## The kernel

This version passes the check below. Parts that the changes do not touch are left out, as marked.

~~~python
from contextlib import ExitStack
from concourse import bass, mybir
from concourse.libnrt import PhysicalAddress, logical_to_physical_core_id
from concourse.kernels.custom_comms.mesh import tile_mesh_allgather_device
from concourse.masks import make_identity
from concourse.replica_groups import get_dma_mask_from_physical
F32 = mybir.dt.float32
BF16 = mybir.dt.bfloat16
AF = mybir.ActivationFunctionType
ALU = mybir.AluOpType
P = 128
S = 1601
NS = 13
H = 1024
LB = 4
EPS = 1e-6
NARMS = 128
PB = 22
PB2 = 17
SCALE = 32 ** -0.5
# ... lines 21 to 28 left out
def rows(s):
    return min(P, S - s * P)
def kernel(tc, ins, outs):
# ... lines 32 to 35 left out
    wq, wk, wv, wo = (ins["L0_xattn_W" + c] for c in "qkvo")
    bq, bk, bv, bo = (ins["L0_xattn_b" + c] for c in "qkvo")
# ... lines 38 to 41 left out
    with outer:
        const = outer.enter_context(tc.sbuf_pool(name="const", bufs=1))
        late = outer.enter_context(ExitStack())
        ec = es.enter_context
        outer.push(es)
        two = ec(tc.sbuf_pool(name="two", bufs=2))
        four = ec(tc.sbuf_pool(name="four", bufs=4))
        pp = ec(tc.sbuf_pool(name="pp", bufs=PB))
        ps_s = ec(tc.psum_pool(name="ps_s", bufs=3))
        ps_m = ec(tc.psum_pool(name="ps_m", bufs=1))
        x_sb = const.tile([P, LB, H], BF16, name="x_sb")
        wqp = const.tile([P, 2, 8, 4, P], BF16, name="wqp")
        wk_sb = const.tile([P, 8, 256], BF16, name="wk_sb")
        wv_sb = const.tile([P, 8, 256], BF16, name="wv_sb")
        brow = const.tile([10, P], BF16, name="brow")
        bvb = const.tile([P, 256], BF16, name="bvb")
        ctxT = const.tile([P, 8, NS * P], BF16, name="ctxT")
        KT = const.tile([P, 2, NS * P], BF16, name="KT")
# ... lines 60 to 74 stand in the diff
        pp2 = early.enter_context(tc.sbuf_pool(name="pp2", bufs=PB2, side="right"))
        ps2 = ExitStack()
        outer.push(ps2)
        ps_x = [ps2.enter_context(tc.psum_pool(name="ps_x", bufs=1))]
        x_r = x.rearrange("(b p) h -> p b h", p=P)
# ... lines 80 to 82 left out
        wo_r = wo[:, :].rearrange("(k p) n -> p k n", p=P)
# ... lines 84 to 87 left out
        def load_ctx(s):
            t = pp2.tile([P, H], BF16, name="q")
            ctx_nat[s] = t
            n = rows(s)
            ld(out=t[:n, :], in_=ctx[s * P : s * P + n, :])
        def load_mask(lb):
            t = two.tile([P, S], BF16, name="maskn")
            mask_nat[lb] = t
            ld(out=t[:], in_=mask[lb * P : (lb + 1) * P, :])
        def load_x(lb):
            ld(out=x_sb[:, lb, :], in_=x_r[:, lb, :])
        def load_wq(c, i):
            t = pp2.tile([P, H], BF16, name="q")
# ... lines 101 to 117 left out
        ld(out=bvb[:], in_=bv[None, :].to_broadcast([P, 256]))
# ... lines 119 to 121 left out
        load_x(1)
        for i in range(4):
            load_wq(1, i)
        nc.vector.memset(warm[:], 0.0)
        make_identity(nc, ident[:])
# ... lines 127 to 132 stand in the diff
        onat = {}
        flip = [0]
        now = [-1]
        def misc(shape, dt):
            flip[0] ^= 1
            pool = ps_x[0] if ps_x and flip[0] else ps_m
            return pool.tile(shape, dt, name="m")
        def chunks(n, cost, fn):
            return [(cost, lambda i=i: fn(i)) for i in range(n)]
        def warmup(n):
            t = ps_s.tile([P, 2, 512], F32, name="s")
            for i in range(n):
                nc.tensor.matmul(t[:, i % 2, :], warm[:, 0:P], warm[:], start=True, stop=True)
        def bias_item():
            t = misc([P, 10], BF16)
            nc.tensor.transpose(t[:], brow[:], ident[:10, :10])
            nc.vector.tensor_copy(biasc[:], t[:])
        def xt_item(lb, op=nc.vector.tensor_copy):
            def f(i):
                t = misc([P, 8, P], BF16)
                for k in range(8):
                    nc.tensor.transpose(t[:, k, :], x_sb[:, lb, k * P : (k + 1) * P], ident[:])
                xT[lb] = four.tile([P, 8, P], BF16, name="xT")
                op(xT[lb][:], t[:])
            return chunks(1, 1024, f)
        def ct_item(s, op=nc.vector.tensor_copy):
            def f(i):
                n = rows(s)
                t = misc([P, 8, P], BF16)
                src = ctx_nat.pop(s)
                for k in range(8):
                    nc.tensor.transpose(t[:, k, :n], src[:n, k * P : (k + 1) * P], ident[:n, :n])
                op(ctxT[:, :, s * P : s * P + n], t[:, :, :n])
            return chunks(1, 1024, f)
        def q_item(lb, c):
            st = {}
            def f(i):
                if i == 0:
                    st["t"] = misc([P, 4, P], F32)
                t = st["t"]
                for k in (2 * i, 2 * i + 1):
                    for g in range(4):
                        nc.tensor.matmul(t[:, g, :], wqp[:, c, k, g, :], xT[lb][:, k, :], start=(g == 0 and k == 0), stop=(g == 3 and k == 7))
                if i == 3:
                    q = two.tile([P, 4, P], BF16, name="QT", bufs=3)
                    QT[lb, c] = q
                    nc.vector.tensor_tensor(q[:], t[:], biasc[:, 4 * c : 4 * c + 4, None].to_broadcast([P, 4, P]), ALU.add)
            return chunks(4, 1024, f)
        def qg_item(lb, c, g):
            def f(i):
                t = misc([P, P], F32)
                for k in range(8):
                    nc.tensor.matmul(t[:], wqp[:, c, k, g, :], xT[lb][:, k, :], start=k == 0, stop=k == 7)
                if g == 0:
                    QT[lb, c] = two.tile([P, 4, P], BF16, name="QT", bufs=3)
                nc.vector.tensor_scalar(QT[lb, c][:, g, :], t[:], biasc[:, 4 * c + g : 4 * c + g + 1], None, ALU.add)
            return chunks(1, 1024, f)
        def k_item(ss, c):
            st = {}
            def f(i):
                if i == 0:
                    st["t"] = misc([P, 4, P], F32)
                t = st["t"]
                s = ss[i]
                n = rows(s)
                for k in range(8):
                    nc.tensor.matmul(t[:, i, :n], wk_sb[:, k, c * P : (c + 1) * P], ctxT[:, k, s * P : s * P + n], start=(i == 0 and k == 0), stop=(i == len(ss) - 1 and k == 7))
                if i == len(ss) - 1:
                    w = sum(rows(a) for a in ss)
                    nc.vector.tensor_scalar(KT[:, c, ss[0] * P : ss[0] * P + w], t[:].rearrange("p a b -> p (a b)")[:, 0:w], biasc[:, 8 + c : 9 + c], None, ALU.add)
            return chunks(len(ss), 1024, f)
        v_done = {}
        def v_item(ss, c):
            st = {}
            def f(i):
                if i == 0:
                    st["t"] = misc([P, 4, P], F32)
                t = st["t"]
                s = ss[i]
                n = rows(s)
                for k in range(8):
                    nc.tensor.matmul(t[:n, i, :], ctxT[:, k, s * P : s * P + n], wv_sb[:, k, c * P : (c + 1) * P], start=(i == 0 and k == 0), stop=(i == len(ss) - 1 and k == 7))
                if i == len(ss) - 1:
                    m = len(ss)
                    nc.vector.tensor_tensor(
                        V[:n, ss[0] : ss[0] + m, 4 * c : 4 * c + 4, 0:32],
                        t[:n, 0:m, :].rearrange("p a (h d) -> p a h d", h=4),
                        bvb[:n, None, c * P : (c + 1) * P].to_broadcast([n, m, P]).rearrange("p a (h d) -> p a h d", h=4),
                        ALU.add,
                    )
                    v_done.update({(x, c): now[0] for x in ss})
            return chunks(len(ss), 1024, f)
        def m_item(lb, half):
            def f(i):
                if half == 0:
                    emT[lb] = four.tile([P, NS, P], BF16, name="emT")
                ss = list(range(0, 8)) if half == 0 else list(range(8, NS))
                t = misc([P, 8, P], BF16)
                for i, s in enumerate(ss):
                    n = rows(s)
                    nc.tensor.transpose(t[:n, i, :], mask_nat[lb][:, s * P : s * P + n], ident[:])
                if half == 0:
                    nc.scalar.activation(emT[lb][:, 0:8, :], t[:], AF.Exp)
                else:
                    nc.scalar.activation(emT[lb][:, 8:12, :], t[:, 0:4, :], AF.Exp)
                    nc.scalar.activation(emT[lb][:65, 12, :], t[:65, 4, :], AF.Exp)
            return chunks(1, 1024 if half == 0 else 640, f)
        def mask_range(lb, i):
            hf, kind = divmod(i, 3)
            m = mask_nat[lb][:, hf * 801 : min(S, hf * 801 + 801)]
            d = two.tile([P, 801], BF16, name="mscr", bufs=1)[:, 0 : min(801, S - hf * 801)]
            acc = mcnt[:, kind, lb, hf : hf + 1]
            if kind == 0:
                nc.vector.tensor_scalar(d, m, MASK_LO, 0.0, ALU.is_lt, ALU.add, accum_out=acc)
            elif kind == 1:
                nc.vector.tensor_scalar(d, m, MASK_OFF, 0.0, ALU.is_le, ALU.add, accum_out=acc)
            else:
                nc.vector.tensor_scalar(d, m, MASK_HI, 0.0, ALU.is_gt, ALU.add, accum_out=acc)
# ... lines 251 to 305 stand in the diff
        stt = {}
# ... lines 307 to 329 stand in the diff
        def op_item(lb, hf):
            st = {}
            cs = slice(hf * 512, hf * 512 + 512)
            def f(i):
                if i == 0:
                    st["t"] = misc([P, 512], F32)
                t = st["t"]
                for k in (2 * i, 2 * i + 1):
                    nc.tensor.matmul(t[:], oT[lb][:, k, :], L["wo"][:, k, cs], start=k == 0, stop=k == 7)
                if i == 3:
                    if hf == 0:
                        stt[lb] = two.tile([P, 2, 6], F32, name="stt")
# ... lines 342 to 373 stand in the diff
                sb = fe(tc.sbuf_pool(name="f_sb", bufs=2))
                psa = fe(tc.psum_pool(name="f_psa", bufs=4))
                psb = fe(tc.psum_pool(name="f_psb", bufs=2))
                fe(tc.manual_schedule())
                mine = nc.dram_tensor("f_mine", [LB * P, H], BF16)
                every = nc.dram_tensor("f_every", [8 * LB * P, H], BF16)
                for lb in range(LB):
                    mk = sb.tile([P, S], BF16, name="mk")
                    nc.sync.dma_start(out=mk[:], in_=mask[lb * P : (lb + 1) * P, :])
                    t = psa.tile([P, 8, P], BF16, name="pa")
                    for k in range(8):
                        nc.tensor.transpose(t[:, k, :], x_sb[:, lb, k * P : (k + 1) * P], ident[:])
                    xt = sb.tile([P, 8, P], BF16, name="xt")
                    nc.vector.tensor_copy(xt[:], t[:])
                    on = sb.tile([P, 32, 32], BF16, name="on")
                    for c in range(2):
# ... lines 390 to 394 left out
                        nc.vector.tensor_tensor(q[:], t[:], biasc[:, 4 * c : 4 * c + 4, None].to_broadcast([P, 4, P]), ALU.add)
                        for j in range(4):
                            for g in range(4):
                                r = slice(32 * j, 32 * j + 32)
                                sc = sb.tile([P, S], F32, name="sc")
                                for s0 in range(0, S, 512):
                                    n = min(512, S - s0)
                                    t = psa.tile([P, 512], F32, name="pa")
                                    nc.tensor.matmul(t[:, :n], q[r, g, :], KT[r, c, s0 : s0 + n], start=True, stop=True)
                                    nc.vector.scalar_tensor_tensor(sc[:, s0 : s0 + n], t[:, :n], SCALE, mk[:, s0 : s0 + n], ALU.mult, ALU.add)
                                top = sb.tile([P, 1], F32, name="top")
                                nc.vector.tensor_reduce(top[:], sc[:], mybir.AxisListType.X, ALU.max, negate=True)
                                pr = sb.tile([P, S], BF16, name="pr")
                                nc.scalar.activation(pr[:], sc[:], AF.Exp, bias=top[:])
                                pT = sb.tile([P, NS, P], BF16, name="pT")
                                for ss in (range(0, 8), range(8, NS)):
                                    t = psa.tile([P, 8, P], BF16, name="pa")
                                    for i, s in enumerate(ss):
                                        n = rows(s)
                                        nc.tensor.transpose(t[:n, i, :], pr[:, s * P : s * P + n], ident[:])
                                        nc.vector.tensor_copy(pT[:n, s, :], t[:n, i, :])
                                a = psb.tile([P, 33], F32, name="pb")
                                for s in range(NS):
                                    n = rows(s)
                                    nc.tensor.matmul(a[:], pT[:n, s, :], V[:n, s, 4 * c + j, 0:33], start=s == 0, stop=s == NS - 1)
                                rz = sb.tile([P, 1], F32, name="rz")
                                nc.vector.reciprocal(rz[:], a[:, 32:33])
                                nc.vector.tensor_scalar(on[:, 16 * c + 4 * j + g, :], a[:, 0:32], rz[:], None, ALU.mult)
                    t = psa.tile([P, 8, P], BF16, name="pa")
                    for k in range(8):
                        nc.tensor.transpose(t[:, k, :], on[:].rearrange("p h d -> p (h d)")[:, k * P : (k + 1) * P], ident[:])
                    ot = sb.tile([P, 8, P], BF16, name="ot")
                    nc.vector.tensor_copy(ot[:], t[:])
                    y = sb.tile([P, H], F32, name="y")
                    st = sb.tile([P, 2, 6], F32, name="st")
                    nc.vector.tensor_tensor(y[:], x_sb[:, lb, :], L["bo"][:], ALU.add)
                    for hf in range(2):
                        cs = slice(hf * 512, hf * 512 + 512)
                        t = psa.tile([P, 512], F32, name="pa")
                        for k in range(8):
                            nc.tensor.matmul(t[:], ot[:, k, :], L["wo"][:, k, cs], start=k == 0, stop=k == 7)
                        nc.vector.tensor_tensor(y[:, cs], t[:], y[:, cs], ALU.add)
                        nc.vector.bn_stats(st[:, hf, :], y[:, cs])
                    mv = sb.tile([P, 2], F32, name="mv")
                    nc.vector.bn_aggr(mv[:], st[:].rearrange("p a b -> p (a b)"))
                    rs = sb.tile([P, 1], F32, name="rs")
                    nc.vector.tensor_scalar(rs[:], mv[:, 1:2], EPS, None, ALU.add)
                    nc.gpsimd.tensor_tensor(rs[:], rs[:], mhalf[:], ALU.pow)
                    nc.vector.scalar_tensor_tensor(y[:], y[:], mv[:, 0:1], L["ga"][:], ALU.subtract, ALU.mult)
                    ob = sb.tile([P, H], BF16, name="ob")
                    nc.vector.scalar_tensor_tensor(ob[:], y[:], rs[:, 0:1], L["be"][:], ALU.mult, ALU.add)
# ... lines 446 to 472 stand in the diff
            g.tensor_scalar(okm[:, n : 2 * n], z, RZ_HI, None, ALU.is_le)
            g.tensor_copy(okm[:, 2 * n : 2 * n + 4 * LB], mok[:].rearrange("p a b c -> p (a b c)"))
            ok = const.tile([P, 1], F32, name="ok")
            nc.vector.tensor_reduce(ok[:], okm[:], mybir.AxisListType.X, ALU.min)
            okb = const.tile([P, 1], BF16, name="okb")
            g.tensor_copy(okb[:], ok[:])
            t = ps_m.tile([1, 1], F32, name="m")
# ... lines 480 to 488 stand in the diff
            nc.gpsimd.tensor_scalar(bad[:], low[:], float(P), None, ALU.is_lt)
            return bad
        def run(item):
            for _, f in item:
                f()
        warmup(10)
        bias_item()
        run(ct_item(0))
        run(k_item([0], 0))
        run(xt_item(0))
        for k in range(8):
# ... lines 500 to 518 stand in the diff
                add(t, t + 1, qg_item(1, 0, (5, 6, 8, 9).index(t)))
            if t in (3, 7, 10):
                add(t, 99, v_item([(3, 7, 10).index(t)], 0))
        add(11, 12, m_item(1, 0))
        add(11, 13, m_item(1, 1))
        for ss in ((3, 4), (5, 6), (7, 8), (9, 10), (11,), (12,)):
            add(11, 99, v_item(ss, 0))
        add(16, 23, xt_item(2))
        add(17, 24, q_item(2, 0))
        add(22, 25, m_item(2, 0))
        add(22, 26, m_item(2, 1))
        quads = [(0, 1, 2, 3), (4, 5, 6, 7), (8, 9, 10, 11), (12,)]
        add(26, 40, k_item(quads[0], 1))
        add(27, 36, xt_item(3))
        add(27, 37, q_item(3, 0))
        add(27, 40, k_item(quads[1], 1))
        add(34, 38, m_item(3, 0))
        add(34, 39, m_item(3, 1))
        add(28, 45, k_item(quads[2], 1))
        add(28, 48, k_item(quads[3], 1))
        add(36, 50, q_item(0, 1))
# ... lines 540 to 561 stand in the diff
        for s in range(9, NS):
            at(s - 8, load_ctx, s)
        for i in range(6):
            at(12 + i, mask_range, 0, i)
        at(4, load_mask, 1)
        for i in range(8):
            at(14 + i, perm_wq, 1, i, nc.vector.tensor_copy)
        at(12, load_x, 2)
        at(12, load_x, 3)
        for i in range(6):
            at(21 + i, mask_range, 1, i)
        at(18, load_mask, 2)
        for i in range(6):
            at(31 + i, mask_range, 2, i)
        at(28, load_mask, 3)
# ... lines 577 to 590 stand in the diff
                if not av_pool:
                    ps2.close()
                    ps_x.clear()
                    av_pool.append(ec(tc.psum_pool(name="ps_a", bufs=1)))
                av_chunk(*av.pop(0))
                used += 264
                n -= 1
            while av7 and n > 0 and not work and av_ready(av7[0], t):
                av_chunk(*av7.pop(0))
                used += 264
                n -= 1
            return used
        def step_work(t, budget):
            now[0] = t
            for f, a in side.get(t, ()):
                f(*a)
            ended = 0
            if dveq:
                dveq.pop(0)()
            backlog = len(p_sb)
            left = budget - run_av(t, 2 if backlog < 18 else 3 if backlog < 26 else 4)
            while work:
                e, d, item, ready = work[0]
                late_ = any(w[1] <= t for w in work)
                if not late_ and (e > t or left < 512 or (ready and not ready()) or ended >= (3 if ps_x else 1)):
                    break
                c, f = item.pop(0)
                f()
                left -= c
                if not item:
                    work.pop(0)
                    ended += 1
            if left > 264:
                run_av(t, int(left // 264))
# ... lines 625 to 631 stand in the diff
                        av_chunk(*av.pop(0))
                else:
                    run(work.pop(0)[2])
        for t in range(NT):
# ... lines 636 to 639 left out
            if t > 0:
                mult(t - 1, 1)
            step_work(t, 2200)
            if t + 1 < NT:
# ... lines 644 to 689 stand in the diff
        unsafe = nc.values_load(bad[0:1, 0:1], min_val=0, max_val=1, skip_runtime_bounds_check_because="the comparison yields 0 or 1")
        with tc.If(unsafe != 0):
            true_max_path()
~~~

# WHAT THIS TASK INVOLVES:
Find where the line with "g.tensor_copy(okm[:, 2 *" sits in the material above, then copy exactly from it through the line with "g.tensor_copy(okb[:], ok[:])". Add no other line.

# SOLUTION TO THIS PROBLEM:
            g.tensor_copy(okm[:, 2 * n : 2 * n + 4 * LB], mok[:].rearrange("p a b c -> p (a b c)"))
            ok = const.tile([P, 1], F32, name="ok")
            nc.vector.tensor_reduce(ok[:], okm[:], mybir.AxisListType.X, ALU.min)
            okb = const.tile([P, 1], BF16, name="okb")
            g.tensor_copy(okb[:], ok[:])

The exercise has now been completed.